WebXR is designed to be a generic specification, which can potentially use any underlying AR library. Currently, it is only supported by Chrome, Edge and Samsung Internet (see the Mozilla docs). On Chrome on an Android device, it wraps Google's underlying ARCore library. ARCore is the official Google library for Android markerless augmented reality; as well as having a client-side, on-phone component, it uses Google servers to do part of the surface detection. So if you write a WebXR application, you are using ARCore under the hood.

Furthermore, at the moment, only certain Android devices support ARCore (see here), though nowadays it is quite a large range of devices. There is no official support on iOS, though Mozilla have been developing a WebXR viewer for iOS which wraps ARKit, Apple's equivalent to ARCore.

On the other hand, there is nothing in the WebXR specification that says that you must use ARCore. It would be possible for developers of web browsers to implement WebXR so that another underlying, lower-level API entirely is used if ARCore is not available. Even if it is, one issue with ARCore is that it partly uses Google services - server-side code - to implement the AR, and this code is closed-source; so a complete open-source implementation might be preferred.
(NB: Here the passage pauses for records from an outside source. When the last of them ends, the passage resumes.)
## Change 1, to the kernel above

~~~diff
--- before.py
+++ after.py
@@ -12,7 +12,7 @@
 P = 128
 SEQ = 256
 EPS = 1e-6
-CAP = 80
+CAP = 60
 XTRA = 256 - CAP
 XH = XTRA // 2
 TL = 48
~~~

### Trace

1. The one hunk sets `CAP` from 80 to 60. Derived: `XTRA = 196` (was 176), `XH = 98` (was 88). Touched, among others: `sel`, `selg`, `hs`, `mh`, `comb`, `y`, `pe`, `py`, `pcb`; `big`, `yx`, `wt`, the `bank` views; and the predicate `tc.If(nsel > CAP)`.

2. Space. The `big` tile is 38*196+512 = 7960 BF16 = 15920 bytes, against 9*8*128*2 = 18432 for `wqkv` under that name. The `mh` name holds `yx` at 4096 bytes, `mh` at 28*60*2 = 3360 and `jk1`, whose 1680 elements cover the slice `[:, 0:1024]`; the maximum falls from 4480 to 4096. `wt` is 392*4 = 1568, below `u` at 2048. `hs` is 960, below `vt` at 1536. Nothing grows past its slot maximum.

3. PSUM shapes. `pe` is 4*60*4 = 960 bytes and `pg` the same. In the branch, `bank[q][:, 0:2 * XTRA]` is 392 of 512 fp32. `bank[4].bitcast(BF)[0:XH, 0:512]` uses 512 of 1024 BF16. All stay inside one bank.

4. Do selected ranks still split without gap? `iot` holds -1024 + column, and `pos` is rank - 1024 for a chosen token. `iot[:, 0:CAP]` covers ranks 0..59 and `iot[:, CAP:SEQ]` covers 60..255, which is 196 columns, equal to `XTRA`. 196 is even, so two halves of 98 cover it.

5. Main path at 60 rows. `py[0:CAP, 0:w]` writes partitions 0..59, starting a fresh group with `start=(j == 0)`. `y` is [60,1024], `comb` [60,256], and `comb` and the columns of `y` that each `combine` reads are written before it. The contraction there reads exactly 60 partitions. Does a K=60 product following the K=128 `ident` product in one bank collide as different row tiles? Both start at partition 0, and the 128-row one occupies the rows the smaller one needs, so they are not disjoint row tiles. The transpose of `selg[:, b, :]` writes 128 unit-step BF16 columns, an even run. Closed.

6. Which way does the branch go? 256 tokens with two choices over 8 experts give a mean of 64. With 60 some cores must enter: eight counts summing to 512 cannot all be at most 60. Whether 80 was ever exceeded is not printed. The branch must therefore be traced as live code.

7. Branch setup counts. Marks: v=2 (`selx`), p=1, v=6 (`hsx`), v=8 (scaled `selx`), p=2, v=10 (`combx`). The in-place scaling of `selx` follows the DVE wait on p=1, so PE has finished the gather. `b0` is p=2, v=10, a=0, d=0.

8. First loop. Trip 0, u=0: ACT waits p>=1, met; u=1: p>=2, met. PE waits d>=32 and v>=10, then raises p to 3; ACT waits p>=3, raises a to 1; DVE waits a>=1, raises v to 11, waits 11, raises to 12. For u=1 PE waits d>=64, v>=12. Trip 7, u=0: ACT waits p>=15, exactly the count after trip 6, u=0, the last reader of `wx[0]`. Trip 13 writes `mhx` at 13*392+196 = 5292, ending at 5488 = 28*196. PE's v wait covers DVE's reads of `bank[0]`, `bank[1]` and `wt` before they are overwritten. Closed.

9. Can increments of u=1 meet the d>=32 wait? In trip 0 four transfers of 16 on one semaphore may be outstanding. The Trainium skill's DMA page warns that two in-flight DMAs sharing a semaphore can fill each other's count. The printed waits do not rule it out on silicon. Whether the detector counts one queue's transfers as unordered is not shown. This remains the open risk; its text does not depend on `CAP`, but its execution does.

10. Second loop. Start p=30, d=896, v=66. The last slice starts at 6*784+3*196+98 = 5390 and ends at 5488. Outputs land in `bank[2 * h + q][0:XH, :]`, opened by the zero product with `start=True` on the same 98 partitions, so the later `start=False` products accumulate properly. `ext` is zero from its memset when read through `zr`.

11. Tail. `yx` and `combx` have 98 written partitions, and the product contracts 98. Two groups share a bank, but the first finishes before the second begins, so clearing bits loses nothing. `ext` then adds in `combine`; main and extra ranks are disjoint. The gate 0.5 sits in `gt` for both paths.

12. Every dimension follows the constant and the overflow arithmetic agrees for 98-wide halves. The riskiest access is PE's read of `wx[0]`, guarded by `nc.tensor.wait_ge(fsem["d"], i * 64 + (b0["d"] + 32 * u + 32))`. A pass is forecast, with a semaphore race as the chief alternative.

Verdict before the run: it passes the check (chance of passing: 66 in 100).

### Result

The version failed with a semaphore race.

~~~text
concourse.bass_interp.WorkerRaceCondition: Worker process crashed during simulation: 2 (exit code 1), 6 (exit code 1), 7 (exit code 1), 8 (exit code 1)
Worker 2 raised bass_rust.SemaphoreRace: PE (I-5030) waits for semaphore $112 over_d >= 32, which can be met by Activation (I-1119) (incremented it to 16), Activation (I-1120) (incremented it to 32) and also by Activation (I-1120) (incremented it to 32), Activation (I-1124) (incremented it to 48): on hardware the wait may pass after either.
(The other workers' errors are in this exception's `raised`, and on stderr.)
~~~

Developing WebXR applications

As explained earlier, the WebXR specification has gone rapid changes recently though the W3C documentation above will be accurate and the Mozilla docs also appear to be accurate. However, full tutorials are rather hard to find. For that reason, it might be preferred to use a library which already provides WebXR support and luckily, recent versions of A-Frame do.

Building a map of the world

WebXR (through ARCore) works by building a map of the world containing detected planes (surfaces, such as floors or table tops). Using computer vision, it tracks the scene, detecting planes. Each plane is given coordinates, representing its position within the world. Thus, this map, and the planes within it, can be referenced by a 3D coordinate system. Typically, negative z in this 3D coordinate system will correspond to the direction the camera is facing when the application starts up.

Fundamental WebXR objects

When developing a WebXR application, you need to use various objects which are part of the WebXR API. These include:

• XRSession, represents the XR session as a whole
• XRReferenceSpace - represents a particular 3D space, which coordinates are measured. There are various 3D spaces, including the viewer space (relative to our current view of the world, basically equivalent to eye coordinates) and floor space (relative to the map of the world which is built using AR as described above; basically equivalent to world coordinates).
• XRHitTestSource - the source of the ray used for a hit test. This might be for example when the user is moving the device; a ray is cast from the centre of the device to the generated map to detect planes. We have to specify an XRReferenceSpace when creating an XRHitTestSource, which will be the space the hit test source is relative to. For casting rays from a specific place on the screen, such as the centre of the screen, this will be the viewer space because the ray is positioned relative to the user's current view of the world.
• XRHitTestResults - an object representing the results from a hit test. A hit test involves casting a ray from a particular point in the scene and detecting where that ray hits detected planes, such as floors, table tops etc. We can then query the hit test results to obtain the coordinates of the hit position in a given XRReferenceSpace (e.g. viewer space or floor space)
• XRPose - a pose, i.e. the position and orientation of a particular point (such as a hit position) relative to a given reference space (e.g. the floor - technically the local-floor - reference space). So for a hit position, the pose would contain the coordinates where the ray meets the detected plane, and also the angle (orientation) at which the ray intersects the plane.
• XRFrame - represents the current rendering frame. We obtain the hit test results from the current frame using the current XRHitTestSource.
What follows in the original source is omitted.